— Input for this task —
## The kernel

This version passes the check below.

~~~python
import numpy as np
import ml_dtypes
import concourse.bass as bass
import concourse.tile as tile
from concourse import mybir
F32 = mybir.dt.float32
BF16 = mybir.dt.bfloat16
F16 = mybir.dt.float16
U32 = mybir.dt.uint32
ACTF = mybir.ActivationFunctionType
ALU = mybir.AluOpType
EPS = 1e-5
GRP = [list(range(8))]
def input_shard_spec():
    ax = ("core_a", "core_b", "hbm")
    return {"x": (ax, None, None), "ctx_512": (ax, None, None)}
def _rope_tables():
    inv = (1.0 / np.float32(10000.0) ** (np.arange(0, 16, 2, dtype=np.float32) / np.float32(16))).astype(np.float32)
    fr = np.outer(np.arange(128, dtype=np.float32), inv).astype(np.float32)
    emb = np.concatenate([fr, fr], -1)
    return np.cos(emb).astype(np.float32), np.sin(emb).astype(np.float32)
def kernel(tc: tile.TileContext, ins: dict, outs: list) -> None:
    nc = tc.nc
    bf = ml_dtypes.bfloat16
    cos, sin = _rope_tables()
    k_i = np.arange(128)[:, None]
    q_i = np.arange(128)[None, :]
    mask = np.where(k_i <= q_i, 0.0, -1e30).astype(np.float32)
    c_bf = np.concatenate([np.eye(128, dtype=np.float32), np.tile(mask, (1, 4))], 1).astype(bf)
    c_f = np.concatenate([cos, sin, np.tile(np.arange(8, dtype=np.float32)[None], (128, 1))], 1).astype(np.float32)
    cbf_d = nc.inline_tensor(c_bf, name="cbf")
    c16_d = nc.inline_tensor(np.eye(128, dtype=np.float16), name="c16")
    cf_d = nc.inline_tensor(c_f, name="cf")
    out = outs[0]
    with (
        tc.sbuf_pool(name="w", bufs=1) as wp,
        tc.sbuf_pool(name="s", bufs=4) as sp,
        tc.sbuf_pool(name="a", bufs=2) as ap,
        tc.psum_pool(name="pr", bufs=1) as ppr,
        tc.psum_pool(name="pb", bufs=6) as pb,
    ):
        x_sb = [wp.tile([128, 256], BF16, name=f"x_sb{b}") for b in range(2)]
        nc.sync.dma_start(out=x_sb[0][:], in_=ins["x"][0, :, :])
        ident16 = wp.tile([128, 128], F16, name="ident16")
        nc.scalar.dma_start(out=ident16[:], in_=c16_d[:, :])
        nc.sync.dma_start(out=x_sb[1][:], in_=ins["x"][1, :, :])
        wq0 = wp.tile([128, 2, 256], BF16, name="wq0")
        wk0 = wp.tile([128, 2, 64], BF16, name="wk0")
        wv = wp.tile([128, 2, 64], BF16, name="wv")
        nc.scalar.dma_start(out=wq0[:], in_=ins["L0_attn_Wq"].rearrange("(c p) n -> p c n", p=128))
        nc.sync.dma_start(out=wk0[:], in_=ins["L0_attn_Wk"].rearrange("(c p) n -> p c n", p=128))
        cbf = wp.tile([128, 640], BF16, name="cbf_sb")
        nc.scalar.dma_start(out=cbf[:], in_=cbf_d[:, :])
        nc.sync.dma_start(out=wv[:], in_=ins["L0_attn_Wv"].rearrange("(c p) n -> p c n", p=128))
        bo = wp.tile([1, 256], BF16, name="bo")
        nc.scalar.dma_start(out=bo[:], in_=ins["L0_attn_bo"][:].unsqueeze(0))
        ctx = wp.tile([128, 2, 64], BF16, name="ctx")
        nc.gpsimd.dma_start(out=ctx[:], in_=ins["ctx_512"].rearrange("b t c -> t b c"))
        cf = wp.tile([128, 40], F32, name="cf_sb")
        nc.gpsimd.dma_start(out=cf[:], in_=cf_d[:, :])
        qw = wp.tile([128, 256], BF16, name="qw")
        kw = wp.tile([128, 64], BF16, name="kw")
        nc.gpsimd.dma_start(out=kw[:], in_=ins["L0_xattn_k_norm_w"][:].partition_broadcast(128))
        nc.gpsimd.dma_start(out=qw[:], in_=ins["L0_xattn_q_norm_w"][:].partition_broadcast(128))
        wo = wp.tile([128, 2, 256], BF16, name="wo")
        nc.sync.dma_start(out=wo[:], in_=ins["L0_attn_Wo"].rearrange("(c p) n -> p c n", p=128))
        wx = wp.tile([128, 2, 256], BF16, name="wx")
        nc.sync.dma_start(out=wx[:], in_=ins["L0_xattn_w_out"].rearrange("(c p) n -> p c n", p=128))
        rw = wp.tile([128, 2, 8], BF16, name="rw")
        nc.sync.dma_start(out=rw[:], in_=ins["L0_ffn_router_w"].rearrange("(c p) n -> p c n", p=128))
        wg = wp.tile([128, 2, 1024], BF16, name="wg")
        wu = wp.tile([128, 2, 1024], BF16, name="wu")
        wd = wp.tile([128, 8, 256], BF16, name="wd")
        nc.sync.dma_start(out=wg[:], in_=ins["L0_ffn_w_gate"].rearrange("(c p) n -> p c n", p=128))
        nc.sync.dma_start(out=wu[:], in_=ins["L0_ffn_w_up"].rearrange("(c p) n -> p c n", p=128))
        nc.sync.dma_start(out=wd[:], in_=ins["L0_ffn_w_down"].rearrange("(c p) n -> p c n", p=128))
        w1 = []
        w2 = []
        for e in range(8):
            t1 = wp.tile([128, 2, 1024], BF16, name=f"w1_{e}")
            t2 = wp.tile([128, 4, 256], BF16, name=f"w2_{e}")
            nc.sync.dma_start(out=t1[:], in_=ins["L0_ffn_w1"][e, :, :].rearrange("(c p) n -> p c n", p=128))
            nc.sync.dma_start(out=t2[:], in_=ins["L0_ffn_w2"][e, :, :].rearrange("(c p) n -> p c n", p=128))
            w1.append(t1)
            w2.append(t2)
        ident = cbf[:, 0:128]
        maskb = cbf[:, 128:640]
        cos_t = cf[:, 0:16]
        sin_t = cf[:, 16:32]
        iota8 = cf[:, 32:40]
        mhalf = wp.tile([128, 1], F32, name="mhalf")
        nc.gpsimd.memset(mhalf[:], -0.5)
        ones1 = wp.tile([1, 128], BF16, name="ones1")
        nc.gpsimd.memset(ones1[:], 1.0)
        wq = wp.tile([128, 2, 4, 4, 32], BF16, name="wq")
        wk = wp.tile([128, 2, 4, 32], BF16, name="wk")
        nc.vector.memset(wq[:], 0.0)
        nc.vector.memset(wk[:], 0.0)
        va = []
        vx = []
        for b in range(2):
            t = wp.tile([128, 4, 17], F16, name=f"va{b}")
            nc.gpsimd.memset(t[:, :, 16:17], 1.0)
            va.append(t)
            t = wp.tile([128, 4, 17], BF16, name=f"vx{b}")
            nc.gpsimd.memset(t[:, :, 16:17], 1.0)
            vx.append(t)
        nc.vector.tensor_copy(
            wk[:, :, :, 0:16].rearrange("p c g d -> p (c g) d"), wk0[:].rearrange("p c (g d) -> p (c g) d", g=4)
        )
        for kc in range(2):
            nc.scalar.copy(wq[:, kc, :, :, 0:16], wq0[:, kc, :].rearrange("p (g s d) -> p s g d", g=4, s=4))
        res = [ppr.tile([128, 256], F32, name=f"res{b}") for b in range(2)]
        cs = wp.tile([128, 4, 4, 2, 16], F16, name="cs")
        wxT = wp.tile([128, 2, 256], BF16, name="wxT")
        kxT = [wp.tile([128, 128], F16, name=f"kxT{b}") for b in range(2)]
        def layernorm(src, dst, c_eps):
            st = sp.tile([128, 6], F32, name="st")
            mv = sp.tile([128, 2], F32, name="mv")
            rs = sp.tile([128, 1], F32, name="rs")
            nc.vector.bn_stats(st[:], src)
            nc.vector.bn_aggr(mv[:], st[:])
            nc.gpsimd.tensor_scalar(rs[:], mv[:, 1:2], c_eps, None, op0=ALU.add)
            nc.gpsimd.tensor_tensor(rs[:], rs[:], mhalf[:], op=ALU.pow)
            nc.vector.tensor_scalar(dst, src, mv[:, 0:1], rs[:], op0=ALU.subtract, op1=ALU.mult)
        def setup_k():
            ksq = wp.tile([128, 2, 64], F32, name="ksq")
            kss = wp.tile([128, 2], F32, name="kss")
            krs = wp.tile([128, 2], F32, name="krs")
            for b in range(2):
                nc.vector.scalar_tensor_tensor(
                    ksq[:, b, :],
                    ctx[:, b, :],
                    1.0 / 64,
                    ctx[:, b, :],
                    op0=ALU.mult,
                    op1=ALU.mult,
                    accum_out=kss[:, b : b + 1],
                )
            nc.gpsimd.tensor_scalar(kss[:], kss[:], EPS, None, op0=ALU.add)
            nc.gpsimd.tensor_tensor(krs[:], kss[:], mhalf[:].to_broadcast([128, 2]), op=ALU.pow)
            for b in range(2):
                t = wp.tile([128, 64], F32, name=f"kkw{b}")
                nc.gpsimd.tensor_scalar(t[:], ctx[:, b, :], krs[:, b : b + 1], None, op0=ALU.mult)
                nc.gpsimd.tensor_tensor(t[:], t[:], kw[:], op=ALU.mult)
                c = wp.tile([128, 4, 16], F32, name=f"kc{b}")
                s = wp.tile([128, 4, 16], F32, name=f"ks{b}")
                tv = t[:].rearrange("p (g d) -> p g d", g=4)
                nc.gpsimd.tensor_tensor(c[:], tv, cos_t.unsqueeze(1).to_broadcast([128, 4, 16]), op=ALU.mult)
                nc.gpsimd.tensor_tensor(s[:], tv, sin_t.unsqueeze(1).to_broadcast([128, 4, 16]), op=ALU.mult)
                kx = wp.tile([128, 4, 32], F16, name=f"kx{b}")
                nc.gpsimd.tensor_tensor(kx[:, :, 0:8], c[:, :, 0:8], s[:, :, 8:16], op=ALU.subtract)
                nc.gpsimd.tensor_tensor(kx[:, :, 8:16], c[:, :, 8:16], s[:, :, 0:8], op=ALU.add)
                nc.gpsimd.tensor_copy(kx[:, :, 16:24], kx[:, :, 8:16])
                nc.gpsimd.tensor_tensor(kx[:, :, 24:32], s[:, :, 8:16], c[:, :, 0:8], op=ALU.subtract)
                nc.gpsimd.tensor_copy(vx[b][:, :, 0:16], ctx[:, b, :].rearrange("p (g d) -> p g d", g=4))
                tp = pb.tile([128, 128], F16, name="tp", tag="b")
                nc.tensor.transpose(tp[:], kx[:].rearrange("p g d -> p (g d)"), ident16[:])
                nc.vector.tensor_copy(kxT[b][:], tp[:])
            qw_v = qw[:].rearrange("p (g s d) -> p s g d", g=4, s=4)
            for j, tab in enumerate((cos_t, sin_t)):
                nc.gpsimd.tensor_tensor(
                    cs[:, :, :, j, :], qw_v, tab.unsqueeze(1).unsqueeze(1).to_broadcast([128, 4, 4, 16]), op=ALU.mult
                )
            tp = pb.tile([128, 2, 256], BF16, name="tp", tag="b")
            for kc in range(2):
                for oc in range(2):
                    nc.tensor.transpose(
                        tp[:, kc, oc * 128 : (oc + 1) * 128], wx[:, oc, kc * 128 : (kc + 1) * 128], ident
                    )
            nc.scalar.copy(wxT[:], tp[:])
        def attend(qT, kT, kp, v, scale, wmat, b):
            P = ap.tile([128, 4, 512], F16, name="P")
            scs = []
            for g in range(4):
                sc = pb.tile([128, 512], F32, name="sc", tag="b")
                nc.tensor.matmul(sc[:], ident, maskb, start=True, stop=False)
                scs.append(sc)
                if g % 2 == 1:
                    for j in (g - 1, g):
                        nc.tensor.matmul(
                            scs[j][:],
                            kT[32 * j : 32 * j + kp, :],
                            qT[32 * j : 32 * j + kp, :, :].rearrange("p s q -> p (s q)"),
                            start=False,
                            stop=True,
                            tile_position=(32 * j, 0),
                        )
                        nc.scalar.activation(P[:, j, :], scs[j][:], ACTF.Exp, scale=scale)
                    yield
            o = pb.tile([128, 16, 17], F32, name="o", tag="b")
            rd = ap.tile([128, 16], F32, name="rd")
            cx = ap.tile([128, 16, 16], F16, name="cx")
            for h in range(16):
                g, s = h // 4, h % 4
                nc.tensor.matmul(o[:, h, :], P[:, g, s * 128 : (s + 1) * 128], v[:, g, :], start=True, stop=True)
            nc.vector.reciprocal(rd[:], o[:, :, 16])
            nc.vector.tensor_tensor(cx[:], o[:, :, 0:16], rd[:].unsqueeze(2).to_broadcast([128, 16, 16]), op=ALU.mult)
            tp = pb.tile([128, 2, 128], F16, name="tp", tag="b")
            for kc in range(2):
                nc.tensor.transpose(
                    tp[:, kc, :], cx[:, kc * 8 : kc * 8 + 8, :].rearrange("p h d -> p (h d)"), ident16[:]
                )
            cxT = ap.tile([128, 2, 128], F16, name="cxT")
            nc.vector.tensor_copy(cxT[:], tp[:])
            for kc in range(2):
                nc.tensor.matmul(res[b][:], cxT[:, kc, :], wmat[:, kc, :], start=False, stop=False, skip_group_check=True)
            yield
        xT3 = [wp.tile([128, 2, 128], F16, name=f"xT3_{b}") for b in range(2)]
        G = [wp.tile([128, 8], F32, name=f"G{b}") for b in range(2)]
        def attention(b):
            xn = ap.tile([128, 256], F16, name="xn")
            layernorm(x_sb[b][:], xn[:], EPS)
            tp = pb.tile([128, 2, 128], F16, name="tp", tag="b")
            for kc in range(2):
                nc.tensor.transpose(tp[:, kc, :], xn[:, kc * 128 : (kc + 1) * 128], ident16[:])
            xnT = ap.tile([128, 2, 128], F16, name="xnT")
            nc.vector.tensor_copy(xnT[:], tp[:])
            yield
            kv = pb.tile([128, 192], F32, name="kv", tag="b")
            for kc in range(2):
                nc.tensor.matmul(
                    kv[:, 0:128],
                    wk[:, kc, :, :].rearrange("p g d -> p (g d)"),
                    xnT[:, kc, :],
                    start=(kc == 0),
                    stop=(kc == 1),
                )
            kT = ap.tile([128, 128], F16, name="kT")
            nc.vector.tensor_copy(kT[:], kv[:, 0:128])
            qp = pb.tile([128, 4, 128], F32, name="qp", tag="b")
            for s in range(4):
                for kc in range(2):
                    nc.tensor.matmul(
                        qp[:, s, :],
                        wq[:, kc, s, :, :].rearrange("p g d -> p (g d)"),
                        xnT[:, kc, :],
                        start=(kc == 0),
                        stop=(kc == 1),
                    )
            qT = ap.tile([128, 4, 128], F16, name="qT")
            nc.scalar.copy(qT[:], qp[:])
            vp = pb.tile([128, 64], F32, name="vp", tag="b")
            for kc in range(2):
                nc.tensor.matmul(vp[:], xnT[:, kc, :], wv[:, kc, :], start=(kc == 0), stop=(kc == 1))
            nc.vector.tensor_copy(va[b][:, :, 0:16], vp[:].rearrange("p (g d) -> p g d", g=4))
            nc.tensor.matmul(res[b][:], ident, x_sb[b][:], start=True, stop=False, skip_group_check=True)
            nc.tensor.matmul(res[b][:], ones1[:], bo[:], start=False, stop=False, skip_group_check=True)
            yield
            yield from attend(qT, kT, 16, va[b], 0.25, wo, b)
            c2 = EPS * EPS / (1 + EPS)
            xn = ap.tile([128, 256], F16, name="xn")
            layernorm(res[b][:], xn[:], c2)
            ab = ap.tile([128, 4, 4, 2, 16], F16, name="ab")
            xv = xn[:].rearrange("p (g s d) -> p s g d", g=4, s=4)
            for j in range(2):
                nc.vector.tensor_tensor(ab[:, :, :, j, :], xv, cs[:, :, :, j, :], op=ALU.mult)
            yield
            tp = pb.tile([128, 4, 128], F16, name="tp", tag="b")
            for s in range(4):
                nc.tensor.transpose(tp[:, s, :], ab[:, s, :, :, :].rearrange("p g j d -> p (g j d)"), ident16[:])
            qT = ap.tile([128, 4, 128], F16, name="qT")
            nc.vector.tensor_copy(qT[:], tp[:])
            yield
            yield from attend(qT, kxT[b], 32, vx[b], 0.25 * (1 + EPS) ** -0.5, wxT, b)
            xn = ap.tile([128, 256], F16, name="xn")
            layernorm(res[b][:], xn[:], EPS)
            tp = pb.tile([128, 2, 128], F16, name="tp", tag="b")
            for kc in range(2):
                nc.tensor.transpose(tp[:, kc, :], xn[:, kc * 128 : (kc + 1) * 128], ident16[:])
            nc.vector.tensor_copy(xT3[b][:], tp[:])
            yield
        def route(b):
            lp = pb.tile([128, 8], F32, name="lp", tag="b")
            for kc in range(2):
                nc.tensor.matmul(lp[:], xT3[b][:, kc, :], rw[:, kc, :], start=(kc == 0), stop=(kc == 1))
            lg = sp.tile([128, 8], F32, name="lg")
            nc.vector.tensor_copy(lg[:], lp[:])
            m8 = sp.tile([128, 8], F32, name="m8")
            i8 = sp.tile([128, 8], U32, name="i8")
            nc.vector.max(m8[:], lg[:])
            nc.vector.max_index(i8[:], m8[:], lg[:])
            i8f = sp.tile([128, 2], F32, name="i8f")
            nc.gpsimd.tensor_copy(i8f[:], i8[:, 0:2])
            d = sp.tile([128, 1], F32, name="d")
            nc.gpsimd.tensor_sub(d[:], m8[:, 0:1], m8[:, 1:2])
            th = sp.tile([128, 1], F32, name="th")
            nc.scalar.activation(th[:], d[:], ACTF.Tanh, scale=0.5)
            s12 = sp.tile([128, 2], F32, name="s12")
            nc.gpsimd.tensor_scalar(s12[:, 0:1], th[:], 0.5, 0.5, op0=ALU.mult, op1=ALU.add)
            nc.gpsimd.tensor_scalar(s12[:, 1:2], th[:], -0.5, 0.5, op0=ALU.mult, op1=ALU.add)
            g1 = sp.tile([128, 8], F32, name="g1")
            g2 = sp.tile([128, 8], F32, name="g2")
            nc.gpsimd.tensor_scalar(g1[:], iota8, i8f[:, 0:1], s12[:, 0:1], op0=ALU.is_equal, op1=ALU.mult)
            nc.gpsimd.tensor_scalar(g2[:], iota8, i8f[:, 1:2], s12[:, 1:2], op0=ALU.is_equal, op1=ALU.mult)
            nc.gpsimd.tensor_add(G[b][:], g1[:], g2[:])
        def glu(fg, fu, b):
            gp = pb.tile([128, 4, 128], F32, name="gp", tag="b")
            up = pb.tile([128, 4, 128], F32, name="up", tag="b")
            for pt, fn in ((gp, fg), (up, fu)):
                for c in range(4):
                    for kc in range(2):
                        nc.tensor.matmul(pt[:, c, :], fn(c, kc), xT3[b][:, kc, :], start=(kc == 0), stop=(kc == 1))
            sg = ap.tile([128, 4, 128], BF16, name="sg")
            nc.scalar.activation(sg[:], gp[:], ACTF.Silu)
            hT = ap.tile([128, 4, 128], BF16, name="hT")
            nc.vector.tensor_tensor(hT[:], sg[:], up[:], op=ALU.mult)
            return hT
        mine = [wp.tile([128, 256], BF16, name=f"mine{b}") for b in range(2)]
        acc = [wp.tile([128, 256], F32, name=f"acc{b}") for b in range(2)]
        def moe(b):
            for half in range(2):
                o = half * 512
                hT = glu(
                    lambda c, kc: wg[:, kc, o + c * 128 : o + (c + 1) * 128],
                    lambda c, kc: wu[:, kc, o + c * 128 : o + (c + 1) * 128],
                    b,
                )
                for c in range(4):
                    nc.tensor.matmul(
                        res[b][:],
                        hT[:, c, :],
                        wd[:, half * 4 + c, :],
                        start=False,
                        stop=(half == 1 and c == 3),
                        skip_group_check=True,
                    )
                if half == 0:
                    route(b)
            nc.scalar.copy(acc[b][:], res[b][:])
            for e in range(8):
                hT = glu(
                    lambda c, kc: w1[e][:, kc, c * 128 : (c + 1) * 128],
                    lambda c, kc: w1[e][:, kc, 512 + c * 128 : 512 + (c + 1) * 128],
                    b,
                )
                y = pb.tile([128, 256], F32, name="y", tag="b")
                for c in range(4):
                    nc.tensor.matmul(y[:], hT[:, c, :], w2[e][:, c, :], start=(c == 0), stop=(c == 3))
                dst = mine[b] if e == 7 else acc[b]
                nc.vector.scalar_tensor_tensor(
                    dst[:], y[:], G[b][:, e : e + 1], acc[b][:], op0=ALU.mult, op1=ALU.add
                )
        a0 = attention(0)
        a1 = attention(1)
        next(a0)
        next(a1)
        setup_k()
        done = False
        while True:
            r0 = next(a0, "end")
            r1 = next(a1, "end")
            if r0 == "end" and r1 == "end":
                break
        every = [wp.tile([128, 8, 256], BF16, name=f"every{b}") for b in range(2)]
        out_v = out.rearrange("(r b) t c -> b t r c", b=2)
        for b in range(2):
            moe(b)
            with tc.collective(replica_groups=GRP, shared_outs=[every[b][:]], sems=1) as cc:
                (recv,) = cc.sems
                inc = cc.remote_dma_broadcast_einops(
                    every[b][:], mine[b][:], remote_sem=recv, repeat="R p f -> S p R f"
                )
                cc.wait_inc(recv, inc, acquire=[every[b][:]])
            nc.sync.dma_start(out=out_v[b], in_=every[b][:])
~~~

— Problem details —
Within the records above, each line containing "transpose" is to be returned.

— Reply to the exercise —
                nc.tensor.transpose(tp[:], kx[:].rearrange("p g d -> p (g d)"), ident16[:])
                    nc.tensor.transpose(
                nc.tensor.transpose(
                nc.tensor.transpose(tp[:, kc, :], xn[:, kc * 128 : (kc + 1) * 128], ident16[:])
                nc.tensor.transpose(tp[:, s, :], ab[:, s, :, :, :].rearrange("p g j d -> p (g j d)"), ident16[:])
                nc.tensor.transpose(tp[:, kc, :], xn[:, kc * 128 : (kc + 1) * 128], ident16[:])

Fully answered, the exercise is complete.